History
In 2012, two friends, who were practicing artists came together questioning what it would take to have a sustainable career, in a city that isn’t considered a creative capital, like London. That line of enquiry led Amber Caldwell and Amahra Spence to set up MAIA the following year, in support of a wider creative ecology.
Following a number of experiments and initiatives, like The Creative Entrepreneurs Club and partnerships with organisations like SBTV & BBC, it became clear the problems preventing artists from living and working freely were systemic and wouldn’t have quick solutions. We couldn’t talk about sustaining creativity in communities without acknowledging the ways power and privilege manifest in society.

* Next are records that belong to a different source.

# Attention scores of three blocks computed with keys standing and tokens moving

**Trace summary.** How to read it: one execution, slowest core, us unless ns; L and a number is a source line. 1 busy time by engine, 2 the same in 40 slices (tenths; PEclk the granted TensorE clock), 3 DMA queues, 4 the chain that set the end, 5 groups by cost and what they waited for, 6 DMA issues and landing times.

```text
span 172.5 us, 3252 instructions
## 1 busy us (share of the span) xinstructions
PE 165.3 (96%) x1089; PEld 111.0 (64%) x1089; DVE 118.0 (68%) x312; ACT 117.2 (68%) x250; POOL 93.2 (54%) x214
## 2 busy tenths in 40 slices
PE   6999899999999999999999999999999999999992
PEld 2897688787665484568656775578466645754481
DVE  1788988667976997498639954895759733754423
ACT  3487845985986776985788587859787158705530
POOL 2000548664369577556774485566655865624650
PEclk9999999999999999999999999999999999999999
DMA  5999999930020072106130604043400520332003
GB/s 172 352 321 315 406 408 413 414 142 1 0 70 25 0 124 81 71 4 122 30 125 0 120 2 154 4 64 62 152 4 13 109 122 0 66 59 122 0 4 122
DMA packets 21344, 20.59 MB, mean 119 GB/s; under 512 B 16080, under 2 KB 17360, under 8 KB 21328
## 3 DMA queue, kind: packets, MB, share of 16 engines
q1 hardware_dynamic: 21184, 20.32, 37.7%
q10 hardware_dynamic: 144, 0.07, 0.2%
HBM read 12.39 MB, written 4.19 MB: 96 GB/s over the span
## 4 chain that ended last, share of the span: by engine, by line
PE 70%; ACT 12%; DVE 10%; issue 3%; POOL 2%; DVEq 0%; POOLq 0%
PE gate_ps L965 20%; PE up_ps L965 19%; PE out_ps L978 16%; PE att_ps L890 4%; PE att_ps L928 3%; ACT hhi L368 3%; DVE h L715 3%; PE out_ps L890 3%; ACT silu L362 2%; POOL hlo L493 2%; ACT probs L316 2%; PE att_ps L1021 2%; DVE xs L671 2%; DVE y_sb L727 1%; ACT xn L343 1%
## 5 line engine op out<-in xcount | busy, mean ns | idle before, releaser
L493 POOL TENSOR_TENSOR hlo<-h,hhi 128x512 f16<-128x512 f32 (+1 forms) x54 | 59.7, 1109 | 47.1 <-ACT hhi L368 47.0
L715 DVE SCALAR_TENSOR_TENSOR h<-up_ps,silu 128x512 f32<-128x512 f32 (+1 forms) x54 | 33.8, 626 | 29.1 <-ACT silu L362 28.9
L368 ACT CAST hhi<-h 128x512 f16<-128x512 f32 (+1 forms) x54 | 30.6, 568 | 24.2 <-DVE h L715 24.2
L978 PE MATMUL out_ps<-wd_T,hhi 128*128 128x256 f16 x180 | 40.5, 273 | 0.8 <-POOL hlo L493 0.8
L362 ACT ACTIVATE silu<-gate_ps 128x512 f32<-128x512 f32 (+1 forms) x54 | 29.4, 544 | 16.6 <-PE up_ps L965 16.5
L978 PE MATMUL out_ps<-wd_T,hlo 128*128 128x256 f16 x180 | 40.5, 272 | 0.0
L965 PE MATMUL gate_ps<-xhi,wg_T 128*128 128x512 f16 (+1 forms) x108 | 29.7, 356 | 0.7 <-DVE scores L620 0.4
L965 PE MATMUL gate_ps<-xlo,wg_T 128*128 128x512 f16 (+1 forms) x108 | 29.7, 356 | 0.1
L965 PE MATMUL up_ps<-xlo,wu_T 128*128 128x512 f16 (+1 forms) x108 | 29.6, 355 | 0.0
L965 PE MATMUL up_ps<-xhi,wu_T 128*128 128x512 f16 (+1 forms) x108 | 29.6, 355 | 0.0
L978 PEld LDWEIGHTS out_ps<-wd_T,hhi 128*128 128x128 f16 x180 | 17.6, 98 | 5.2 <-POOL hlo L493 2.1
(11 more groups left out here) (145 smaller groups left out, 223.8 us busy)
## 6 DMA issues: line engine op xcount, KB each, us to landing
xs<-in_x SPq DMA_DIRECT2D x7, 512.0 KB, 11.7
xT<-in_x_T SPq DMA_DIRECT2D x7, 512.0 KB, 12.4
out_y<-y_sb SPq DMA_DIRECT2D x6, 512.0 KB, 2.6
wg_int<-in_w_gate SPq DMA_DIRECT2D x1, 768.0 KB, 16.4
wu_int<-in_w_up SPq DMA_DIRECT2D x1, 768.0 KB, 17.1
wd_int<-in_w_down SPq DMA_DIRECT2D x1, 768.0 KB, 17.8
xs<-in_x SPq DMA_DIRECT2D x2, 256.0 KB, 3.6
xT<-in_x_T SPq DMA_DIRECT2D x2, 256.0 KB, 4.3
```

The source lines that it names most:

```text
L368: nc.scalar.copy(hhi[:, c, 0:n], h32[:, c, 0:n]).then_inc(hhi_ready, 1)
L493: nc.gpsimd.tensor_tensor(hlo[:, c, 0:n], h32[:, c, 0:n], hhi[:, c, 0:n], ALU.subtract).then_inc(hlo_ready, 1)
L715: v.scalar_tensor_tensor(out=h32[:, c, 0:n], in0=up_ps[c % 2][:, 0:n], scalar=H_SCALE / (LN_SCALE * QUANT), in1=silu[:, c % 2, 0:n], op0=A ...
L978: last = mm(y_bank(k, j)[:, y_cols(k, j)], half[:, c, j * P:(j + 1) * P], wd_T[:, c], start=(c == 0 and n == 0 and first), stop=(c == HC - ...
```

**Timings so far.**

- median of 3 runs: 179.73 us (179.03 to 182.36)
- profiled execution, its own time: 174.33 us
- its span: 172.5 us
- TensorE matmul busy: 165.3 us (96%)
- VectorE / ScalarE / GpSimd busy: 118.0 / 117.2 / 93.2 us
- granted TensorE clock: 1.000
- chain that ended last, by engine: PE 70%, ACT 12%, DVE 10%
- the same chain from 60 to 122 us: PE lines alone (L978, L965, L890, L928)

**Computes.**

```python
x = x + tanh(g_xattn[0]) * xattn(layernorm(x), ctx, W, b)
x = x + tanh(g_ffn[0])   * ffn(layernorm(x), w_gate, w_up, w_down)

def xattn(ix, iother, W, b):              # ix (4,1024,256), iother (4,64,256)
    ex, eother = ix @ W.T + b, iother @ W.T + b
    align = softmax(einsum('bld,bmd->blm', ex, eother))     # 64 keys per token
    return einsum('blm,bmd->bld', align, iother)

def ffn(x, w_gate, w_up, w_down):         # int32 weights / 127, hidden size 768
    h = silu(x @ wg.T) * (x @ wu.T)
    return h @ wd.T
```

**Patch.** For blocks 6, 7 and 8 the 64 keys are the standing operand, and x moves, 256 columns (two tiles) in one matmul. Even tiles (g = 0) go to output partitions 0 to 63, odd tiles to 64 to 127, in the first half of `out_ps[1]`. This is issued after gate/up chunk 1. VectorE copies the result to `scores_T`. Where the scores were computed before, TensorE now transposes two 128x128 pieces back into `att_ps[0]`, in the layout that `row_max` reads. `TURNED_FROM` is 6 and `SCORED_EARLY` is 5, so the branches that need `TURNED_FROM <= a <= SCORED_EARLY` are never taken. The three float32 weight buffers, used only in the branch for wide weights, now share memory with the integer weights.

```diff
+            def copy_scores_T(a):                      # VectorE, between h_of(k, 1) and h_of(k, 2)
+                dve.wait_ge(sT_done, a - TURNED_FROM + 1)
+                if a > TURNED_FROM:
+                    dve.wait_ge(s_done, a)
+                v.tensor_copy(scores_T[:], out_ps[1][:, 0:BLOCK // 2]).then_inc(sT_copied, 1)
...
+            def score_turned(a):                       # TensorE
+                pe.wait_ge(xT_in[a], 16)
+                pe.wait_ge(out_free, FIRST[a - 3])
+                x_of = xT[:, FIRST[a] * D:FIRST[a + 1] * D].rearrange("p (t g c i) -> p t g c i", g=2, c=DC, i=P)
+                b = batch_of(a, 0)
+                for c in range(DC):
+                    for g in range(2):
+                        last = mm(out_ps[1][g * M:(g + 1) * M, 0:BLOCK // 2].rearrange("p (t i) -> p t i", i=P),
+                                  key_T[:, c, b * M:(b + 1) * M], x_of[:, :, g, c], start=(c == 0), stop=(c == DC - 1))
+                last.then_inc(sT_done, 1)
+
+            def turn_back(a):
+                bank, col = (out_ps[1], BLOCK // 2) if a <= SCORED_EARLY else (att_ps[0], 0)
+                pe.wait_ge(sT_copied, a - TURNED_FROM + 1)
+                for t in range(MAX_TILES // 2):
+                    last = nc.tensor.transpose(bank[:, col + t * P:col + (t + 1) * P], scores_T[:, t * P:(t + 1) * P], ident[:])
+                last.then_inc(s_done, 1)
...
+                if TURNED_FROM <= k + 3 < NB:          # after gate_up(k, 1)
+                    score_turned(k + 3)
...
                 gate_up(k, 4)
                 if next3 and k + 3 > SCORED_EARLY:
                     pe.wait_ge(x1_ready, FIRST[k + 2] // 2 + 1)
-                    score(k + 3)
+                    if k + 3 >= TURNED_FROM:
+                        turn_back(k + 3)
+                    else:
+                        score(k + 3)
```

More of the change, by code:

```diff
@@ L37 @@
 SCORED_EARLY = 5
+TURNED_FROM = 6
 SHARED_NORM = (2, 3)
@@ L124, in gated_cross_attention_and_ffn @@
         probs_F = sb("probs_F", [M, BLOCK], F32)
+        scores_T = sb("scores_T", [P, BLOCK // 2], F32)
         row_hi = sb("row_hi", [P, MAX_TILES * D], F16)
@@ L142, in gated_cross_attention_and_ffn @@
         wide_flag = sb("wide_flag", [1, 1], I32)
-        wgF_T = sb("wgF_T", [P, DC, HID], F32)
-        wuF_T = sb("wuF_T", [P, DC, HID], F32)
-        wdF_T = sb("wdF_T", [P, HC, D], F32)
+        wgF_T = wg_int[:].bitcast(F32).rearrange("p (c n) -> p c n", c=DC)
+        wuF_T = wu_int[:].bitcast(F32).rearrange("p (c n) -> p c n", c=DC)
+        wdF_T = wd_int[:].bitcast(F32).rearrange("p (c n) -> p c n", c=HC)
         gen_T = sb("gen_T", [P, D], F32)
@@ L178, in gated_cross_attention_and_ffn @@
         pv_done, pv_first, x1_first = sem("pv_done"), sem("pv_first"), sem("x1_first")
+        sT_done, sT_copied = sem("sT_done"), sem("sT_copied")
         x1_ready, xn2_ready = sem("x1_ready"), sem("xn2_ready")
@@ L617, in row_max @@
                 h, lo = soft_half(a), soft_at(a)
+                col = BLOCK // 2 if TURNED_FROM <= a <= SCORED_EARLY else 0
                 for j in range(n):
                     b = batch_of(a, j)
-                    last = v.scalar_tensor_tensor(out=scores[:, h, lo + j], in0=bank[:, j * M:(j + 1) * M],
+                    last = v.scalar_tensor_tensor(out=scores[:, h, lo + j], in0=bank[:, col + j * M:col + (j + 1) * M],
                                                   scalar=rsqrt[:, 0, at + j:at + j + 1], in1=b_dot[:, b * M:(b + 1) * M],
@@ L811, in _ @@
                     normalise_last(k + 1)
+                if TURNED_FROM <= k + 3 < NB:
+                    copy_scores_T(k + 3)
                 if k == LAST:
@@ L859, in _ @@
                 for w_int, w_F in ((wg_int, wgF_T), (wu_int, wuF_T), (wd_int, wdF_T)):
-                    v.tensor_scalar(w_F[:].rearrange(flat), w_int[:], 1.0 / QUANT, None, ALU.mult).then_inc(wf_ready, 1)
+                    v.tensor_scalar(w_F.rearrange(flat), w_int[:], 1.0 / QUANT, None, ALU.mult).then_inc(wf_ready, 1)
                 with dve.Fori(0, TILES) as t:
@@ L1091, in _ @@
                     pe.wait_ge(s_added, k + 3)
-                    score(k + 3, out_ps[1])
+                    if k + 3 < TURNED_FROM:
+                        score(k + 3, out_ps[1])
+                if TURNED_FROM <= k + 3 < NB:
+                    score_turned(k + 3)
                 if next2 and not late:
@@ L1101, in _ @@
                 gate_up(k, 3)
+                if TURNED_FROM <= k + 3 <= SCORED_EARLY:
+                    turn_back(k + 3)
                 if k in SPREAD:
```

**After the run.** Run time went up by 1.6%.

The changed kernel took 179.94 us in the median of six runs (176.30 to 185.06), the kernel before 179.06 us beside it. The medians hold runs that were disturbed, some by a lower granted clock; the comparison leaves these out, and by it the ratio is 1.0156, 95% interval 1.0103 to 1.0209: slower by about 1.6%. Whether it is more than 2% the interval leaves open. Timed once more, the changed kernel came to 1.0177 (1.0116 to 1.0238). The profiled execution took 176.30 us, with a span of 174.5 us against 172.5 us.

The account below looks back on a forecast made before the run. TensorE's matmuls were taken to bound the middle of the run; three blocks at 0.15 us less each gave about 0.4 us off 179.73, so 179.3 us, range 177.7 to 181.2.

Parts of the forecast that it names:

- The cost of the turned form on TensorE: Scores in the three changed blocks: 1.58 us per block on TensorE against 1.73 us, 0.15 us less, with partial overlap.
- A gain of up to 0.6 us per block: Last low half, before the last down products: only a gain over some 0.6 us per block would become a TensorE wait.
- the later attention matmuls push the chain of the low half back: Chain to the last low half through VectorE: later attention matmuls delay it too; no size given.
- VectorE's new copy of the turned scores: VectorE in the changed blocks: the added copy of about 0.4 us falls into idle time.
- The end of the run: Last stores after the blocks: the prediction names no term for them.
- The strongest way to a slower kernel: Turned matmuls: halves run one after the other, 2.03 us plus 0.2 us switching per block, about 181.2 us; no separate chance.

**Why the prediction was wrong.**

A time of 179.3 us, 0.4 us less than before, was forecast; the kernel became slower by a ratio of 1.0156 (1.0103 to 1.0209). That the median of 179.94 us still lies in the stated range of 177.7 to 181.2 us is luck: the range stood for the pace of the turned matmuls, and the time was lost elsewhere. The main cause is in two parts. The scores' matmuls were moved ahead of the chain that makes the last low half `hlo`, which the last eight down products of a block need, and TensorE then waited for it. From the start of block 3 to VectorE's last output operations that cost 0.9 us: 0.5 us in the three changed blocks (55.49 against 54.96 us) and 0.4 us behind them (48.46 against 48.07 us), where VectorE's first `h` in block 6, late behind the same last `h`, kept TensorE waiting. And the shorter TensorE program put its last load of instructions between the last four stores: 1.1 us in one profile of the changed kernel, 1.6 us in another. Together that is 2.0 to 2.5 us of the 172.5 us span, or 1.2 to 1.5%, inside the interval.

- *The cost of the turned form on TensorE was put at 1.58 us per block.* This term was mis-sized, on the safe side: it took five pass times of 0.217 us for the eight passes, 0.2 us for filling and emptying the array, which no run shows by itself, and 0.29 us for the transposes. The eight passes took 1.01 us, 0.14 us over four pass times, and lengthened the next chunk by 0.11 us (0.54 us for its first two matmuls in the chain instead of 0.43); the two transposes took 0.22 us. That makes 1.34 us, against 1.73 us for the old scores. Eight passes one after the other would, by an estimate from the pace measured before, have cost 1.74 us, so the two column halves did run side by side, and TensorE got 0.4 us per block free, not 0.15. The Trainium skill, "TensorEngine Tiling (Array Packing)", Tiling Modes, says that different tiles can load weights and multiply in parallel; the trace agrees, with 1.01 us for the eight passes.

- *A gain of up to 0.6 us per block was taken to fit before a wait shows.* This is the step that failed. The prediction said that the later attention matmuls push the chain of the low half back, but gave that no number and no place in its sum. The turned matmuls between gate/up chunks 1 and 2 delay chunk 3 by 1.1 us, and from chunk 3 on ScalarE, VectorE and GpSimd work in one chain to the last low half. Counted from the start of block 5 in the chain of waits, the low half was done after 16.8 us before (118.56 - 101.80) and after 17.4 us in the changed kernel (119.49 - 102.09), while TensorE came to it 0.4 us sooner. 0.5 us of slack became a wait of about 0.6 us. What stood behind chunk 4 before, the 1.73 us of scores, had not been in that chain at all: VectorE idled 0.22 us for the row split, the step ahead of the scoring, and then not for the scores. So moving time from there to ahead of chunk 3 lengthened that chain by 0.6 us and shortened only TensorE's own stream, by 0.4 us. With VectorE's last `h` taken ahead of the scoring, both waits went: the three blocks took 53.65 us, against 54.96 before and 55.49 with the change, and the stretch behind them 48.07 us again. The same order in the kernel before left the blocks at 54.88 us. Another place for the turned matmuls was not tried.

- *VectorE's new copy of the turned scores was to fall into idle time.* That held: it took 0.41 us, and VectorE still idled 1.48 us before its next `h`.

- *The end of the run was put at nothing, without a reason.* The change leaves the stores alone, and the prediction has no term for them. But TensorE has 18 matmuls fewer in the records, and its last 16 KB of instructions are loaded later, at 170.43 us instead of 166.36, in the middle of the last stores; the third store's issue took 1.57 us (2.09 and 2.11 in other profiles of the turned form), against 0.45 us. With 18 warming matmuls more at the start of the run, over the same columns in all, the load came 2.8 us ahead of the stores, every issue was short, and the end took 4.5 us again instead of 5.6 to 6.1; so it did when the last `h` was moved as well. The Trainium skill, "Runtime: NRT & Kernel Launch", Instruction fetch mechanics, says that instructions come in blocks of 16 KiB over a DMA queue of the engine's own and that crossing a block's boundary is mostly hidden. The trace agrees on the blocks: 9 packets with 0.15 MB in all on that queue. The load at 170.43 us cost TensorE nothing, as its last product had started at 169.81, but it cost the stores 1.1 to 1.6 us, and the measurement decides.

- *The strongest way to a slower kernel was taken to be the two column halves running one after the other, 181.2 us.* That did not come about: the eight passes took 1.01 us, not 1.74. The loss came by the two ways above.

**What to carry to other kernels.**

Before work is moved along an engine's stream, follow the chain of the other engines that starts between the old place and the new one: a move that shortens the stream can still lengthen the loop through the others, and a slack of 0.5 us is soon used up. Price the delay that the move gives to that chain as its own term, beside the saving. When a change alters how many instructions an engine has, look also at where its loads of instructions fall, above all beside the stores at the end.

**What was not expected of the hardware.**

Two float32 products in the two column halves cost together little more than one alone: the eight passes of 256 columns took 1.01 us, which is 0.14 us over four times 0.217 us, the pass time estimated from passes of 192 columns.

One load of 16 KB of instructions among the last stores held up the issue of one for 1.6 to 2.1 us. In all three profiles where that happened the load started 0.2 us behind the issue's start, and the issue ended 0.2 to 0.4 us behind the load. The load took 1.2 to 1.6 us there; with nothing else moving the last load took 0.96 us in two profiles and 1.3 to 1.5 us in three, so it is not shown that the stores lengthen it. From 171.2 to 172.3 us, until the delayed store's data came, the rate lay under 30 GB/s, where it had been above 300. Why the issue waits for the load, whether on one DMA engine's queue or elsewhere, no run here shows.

So our work shifted, exploring how artists engaging in radical imagination, could create infrastructure to bring about transformative societal change. In turn, we were connecting other artists with resources so they could do the same. But this requires an evolving redefining of what it means to be an ‘artist’, free from the elitism and connotations that have come with the title traditionally.
Impact
Since 2013, MAIA has invested over £300,000 directly into community-rooted artists across the country, across hundreds of opportunities. We’ve delivered digital and virtual programmes and have partnered with 37 national organisations to deliver work across the country, not including international work in Portugal, Germany and Southern Africa. We have provided 84 paid internships to students and young people marginalised by the industry. In 2020, we established a creative community hub and residency space, YARD, alongside three funds distributing £22,000 in COVID related emergency grants.
Theory of Change
When community-rooted artists have the capacity, imagination and the tools to envision beyond our current paradigm, they establish the blueprints for bold change at scale.

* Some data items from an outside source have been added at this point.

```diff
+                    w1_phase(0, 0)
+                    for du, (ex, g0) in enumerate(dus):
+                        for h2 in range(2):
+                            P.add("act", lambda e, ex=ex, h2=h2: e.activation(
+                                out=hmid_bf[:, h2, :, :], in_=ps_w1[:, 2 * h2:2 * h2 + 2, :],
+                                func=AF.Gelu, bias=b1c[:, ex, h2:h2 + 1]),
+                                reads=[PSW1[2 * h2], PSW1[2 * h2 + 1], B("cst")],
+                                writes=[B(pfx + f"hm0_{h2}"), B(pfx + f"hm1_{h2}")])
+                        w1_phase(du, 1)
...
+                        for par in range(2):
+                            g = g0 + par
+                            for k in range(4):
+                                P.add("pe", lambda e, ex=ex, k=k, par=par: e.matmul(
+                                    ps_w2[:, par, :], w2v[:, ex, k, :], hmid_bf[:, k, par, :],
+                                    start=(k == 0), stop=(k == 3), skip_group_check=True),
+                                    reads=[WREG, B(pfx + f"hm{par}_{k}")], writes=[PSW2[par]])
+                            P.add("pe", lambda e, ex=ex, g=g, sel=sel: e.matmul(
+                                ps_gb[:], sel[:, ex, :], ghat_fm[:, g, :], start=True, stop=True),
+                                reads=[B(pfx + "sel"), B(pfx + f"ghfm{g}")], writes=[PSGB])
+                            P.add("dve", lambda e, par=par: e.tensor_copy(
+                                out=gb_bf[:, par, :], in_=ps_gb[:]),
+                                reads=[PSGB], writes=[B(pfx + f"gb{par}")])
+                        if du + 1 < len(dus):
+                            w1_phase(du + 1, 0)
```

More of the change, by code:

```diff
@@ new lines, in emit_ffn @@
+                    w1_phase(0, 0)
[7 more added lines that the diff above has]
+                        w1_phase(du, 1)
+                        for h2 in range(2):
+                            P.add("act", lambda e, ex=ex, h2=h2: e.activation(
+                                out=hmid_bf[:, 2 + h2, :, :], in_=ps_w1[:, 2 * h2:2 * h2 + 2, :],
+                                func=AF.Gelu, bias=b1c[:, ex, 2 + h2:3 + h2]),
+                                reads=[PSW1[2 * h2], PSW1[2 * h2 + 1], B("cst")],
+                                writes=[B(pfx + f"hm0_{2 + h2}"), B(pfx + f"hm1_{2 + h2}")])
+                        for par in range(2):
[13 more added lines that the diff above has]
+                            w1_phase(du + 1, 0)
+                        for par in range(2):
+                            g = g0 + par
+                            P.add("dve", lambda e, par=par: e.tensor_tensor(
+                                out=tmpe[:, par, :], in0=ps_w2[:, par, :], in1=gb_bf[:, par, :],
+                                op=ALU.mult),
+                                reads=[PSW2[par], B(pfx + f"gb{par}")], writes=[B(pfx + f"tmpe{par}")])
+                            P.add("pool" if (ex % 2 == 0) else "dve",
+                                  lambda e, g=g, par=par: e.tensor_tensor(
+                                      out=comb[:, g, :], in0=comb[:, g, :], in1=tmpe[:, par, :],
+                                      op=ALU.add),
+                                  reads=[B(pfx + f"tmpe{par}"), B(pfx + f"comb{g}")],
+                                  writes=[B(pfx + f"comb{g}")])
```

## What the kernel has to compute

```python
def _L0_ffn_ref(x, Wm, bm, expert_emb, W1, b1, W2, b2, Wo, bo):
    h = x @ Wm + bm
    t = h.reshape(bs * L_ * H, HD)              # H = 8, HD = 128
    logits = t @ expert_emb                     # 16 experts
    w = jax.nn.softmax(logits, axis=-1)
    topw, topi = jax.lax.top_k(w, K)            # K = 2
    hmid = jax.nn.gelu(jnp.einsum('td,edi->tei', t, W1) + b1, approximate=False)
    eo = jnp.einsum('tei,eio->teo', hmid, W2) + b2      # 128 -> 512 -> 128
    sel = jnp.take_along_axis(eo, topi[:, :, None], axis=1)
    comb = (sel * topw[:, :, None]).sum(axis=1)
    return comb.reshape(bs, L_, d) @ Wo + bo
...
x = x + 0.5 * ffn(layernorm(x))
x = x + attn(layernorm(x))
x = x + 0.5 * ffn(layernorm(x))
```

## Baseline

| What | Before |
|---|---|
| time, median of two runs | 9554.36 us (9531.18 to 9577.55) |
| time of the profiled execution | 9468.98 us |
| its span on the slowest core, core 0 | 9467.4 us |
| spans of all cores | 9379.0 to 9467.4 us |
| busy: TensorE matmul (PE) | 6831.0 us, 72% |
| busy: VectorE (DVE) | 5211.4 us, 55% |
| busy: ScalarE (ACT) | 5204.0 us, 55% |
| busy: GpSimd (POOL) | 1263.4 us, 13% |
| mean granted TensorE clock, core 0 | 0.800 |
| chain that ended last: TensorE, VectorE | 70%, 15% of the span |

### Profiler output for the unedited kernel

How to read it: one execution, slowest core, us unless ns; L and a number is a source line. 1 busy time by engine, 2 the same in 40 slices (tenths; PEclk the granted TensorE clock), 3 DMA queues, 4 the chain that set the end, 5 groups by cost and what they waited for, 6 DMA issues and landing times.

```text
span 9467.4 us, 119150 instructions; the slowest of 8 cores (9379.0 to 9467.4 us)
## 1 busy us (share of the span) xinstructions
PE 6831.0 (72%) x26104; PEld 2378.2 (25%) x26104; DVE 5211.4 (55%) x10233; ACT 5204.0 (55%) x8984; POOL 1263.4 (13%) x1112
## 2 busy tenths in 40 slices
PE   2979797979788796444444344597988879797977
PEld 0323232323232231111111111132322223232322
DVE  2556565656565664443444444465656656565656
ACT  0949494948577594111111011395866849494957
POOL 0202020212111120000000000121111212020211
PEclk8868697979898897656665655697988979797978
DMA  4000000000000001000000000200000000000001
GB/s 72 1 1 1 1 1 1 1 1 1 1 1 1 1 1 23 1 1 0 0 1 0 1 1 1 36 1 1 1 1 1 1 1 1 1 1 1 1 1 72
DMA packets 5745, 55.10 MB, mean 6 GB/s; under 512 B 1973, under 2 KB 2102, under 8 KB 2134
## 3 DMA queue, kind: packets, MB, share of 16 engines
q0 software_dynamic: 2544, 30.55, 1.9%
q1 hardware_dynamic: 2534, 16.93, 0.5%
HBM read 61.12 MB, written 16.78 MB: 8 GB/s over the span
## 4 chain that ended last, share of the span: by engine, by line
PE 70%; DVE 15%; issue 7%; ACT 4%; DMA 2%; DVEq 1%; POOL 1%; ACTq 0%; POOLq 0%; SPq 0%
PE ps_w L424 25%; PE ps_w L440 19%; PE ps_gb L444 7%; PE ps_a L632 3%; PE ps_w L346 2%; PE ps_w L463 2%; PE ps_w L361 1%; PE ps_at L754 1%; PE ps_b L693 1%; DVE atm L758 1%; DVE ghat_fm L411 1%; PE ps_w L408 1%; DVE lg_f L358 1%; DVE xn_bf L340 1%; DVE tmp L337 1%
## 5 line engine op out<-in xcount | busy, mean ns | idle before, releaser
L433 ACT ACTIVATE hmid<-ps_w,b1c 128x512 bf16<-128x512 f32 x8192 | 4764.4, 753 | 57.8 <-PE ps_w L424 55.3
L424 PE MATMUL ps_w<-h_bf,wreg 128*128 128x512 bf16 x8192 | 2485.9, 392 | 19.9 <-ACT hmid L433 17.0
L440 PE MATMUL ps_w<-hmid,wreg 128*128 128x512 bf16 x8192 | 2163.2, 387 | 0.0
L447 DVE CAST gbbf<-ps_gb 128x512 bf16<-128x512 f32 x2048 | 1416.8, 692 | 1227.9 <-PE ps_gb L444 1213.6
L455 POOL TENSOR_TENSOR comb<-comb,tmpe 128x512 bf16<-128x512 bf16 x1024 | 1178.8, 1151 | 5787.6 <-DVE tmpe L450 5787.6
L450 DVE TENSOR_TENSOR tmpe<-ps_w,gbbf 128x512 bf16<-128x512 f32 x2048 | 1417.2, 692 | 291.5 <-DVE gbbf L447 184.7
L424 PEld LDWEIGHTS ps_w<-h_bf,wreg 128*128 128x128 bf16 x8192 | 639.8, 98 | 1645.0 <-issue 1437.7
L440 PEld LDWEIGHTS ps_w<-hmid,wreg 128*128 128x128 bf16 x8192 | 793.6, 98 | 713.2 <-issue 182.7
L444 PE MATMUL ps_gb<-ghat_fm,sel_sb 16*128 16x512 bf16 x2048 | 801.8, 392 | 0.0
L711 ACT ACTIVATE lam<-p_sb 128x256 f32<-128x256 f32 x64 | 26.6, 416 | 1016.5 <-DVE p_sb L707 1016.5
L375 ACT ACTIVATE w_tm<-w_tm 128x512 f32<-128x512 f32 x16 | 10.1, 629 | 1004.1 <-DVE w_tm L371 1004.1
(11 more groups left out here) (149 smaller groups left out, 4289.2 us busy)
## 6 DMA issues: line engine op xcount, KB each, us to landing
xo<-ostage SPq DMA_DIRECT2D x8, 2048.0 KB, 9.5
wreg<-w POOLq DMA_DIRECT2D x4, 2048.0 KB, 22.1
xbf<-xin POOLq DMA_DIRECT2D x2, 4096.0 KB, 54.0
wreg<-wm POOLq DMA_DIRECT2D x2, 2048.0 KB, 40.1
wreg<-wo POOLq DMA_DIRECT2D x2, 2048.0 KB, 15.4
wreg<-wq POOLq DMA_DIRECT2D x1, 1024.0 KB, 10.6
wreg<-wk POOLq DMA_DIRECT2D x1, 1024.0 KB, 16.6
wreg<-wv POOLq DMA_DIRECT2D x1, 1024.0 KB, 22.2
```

A world in which more people have the resources and opportunity to consider themselves as artists; to dream, express, play and lead freely helps to create wellness, meaningful transformation, and infrastructure grounded in healing, liberation, joy and collective care.
Black Led
MAIA engages in this work through the lens of radical Black imaginations, championing the hopes, perspectives, ambitions, cultures, knowledge and visions of those racialised as Black. This doesn’t mean we only work with Black artists. But it does mean we are intentional in how we interrogate and address complex systemic injustice on the journey for a world in which all people are free to create, express and live freely.